JAJU446A December 2017 – January 2022
This reference design focuses on design of an analog front end with 50-Ω input as previously discussed, however in some use cases like that of DSO it is often desired to have a capability of a high-input impedance input to the tune of 1 MΩ. BUF802 helps implement this requirement by use of a JFET input unity gain buffer.
Data acquisition systems that require a high-input impedance mode usually follow one of two approaches; a custom front-end ASIC or a discrete JFET implementation. Either of these approaches incur either a high cost of developing and manufacturing a custom ASIC or a complex discrete circuit that comes with its own set of design challenges. The BUF802 provides a single chip alternative to both ASIC and FET-based implementations by providing an all-in-one solution that provides a simpler and more cost-effective solution without sacrificing performance.

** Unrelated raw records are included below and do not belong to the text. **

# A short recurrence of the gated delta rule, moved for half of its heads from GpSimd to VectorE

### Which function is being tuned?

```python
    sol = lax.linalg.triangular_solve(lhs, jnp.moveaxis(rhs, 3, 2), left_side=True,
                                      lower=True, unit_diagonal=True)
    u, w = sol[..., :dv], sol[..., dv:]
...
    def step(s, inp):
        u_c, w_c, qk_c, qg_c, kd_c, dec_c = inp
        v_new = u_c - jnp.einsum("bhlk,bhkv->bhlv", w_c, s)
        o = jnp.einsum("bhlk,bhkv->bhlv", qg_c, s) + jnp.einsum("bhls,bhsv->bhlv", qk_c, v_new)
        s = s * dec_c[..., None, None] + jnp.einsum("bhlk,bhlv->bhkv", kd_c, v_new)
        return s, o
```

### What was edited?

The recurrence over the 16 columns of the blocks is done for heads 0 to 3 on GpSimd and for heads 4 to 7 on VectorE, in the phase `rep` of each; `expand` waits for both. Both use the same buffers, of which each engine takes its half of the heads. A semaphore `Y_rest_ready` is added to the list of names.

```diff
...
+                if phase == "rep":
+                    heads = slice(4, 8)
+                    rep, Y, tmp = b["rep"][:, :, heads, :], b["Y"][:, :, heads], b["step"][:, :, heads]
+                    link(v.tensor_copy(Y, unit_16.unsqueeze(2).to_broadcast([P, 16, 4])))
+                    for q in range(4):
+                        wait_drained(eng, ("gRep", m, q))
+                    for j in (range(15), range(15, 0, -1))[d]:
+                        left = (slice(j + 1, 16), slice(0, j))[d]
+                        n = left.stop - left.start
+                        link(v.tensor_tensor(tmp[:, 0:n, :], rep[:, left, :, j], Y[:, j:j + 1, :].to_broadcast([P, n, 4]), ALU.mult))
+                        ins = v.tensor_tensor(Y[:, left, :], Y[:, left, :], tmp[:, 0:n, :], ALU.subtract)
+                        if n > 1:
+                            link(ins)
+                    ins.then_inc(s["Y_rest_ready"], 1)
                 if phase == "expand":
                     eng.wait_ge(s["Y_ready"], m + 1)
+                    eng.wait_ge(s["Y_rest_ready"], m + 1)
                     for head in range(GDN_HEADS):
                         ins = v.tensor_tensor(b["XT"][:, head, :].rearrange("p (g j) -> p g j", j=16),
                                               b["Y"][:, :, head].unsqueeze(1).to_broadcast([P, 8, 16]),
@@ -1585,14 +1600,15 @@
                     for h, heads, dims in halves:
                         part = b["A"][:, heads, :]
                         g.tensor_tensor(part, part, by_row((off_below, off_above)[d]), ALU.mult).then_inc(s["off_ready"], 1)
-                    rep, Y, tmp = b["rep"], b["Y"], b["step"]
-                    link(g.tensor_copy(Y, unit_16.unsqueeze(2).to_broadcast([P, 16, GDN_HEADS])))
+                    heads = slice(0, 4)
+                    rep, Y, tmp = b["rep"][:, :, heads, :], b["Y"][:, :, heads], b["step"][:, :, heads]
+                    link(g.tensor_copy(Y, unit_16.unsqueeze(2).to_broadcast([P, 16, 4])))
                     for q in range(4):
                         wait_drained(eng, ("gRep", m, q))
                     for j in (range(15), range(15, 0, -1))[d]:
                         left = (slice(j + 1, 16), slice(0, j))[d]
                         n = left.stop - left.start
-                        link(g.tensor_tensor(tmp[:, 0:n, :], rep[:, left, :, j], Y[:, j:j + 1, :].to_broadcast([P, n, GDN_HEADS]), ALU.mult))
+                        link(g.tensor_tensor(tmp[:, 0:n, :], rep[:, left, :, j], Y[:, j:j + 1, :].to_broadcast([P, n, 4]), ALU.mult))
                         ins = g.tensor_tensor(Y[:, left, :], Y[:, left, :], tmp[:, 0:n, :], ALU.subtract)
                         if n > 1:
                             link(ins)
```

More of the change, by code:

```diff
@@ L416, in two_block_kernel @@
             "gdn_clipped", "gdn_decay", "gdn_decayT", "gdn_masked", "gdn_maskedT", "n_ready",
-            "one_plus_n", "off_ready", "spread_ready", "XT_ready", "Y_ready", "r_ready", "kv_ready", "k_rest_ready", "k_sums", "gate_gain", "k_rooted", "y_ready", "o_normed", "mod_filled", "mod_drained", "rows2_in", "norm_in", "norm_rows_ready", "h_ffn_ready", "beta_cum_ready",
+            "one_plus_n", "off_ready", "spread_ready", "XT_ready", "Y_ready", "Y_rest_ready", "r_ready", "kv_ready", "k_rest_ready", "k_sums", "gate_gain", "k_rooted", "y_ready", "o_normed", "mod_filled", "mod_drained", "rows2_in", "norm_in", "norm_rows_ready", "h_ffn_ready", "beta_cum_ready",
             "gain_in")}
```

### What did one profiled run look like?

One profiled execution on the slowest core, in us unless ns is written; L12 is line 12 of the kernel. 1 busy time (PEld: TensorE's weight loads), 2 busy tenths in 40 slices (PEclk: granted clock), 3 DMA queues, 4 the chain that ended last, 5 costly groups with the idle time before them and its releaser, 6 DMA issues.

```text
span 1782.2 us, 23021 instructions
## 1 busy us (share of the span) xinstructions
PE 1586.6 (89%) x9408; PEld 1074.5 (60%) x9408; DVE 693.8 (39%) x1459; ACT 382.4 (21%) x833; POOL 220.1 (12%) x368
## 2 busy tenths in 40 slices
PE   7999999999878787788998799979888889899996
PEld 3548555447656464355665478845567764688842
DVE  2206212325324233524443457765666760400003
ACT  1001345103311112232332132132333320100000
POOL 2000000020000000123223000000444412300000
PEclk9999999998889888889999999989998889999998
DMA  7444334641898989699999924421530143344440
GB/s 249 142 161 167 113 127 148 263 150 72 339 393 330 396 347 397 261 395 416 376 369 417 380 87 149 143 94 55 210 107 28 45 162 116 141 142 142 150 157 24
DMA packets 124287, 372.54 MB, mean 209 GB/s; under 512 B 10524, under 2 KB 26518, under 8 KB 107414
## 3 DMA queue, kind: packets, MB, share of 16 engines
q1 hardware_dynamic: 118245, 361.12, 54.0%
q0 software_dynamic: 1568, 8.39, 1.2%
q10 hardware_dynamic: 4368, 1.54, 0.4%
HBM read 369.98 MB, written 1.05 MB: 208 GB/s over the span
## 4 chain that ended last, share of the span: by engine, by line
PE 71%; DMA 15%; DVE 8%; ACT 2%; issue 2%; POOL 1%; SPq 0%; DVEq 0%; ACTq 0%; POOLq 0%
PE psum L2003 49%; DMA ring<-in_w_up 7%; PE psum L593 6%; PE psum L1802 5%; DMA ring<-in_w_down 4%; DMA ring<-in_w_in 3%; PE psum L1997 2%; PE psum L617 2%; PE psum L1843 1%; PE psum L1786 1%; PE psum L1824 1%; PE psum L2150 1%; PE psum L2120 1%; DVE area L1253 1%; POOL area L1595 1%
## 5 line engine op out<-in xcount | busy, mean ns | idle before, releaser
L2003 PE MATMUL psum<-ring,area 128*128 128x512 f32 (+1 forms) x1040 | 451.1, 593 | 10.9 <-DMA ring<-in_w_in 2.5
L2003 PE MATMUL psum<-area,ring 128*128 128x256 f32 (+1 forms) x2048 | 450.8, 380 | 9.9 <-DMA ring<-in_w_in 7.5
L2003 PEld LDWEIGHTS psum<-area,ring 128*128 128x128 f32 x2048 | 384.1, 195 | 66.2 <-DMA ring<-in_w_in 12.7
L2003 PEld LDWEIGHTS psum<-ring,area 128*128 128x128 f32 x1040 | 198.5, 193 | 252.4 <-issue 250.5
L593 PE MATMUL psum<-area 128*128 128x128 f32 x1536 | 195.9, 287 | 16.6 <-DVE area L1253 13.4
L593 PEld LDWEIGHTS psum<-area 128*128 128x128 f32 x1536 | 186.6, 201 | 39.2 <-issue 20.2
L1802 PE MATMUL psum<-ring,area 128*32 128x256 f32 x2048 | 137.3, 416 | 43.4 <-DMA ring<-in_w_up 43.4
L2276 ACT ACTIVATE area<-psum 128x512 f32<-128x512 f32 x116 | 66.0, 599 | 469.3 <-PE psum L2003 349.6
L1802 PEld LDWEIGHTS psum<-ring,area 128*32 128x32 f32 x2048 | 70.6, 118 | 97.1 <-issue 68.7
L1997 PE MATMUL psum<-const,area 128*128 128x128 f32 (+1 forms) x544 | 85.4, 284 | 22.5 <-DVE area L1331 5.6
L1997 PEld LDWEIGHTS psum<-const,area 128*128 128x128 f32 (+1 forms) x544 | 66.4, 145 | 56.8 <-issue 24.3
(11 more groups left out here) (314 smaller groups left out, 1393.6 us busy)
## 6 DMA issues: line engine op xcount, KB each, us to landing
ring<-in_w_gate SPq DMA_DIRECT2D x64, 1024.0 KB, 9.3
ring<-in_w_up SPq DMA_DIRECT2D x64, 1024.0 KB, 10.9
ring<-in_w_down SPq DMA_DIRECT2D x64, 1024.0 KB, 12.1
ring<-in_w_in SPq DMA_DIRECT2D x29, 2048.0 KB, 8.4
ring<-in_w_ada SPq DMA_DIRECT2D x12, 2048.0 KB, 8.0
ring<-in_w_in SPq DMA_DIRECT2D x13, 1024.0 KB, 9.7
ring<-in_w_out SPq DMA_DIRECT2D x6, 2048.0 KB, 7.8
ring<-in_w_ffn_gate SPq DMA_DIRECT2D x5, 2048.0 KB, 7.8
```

The typical discrete implementation, Figure 3-2, uses a precision amplifier and a discrete JFET configured in a composite loop. The purpose of the composite loop architecture is to split the input signal into low- and high-frequency signal paths, pushing through two different circuits and recombining them at the output. One of the main challenges with the composite loop architecture shown in Figure 3-3 is achieving smooth interleaving of the two paths to ensure a flat frequency response. Any mismatch in the transfer function of the two paths leads to discontinuity in the net transfer function frequency response resulting in a loss of signal fidelity, see Figure 3-3.

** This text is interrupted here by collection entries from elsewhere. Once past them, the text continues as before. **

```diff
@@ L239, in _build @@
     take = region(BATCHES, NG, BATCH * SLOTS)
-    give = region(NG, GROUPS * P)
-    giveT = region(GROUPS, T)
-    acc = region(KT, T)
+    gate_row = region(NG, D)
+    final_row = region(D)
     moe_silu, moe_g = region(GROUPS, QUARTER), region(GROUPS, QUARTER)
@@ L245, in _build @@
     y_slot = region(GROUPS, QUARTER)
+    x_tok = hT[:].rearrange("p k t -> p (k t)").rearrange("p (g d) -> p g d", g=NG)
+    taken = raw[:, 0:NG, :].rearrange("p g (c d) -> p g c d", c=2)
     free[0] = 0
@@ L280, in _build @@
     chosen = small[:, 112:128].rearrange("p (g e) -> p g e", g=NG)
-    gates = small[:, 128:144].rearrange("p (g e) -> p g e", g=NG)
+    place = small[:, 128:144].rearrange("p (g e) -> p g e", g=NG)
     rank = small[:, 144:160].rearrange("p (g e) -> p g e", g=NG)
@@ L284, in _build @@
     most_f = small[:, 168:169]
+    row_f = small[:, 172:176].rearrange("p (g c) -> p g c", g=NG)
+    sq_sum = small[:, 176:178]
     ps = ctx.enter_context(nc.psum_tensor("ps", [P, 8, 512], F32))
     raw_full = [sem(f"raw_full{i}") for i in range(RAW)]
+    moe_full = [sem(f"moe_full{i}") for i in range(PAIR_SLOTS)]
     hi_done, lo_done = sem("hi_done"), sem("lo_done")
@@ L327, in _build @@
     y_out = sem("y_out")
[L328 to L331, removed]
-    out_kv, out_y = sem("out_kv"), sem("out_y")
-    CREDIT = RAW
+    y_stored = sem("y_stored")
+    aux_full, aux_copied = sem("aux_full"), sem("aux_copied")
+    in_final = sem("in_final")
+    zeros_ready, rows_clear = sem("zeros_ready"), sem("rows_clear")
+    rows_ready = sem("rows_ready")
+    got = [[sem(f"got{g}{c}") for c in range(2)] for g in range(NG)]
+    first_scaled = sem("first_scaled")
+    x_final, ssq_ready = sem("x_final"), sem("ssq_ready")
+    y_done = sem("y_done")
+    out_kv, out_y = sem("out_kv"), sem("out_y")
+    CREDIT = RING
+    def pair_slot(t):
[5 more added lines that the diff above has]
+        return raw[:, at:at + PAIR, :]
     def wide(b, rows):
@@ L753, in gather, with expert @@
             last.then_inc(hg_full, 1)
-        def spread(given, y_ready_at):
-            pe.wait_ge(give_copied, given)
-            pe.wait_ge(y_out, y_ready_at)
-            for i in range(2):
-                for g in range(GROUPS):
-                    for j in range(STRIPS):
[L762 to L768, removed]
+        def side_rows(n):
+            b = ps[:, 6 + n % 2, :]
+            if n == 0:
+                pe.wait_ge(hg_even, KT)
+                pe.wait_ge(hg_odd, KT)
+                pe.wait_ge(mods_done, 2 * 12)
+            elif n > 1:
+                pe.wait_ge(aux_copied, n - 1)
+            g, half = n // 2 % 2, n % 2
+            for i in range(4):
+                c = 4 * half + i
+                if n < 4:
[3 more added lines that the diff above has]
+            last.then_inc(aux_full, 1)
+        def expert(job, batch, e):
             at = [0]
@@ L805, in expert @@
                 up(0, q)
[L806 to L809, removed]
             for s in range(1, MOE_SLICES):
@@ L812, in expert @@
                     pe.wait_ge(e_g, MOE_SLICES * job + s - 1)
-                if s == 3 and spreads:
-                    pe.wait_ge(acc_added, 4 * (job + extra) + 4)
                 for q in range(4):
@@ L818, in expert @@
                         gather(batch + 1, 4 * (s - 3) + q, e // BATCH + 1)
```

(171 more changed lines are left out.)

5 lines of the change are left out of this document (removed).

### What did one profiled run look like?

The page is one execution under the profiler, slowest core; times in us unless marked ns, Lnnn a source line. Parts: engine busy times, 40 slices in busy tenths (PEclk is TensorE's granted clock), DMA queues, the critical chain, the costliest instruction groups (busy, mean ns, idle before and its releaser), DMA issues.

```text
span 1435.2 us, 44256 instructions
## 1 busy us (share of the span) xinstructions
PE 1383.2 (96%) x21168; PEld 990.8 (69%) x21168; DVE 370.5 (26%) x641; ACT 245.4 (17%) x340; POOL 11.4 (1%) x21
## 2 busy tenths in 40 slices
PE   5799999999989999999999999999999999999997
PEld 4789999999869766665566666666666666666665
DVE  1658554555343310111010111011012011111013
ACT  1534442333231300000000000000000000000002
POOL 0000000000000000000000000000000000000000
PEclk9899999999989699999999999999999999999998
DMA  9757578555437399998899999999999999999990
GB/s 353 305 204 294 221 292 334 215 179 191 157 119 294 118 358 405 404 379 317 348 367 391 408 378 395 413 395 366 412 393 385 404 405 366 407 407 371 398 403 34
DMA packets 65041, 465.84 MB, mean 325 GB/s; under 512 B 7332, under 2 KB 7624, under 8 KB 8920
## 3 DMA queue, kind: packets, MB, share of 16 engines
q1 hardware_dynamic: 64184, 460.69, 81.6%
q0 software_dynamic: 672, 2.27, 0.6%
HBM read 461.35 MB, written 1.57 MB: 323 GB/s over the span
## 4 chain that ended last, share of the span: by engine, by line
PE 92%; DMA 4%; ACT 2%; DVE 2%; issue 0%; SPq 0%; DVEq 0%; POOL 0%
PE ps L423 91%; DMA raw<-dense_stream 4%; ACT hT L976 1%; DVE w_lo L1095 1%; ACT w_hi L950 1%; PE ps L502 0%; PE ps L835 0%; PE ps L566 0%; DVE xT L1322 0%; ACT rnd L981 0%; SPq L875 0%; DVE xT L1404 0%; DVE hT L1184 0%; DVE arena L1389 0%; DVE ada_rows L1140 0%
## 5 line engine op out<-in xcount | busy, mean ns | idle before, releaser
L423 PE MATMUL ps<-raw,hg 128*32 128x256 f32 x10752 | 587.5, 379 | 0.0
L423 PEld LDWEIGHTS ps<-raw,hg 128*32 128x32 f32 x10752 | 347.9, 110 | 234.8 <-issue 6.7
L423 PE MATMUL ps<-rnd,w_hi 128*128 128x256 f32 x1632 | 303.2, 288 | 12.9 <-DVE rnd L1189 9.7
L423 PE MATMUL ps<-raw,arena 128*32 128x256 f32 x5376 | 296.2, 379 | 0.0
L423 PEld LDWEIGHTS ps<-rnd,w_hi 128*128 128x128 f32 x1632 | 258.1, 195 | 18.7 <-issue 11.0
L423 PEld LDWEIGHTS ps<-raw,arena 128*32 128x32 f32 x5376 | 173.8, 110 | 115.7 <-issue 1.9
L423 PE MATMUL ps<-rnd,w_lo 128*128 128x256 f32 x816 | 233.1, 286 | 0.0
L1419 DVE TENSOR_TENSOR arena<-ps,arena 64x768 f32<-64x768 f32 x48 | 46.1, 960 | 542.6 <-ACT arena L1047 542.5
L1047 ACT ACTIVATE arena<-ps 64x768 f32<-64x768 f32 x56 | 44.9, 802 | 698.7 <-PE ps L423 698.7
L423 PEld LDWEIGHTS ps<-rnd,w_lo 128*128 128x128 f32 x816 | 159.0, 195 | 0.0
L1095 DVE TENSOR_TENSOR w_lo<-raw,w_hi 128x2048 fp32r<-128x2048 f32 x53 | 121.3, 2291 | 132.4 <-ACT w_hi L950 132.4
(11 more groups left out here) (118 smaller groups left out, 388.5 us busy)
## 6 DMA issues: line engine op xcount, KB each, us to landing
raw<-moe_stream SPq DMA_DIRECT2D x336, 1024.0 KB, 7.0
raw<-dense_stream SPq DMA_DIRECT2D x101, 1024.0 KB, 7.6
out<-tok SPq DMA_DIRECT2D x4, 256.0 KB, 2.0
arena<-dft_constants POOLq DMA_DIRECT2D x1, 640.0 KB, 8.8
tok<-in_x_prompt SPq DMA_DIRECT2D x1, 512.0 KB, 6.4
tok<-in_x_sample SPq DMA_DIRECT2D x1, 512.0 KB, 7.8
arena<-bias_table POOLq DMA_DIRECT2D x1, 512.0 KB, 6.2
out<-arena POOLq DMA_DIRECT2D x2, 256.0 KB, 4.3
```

Additional drawbacks with implementing a discrete design include, but are not limited to: dealing with a complex system response, higher supply rails, component and channel mismatch, additional compensating for input and output protection. For a more in-depth look on discrete design challenges and how the BUF802 helps overcome these problems, see the Simplify analog front-end designs with Hi-Z buffersE2E™ forum.
Figure 3-4 shows the TIDA-01022 fully differential AFE that is configured for a 1.5-GHz BW (bandwidth) application and a 50-Ω input impedance. In the default configuration the AFE cannot be used to achieve high-Z mode for lower frequencies. By implementing the BUF802 composite loop at the beginning of the AFE signal chain, the functionality of a high-input impedance mode can be added.
Figure 3-5 features a 1-GHz front-end design incorporating the BUF802 to the existing reference design. Adding the BUF802 into the signal chain provides the system with a high input impedance of 50 GΩ || 2.4 pF, while maintaining the performance of the original design up to 1 GHz. The ability to switch between high-Z and 50-Ω impedance mode is achieved with a switch or relay at the input.
Using the BUF802 EVM and the TIDA-01022 hardware, the performance of the signal chain with and without the BUF802 can be measured. Figure 3-6 through Figure 3-8 show different performance metrics.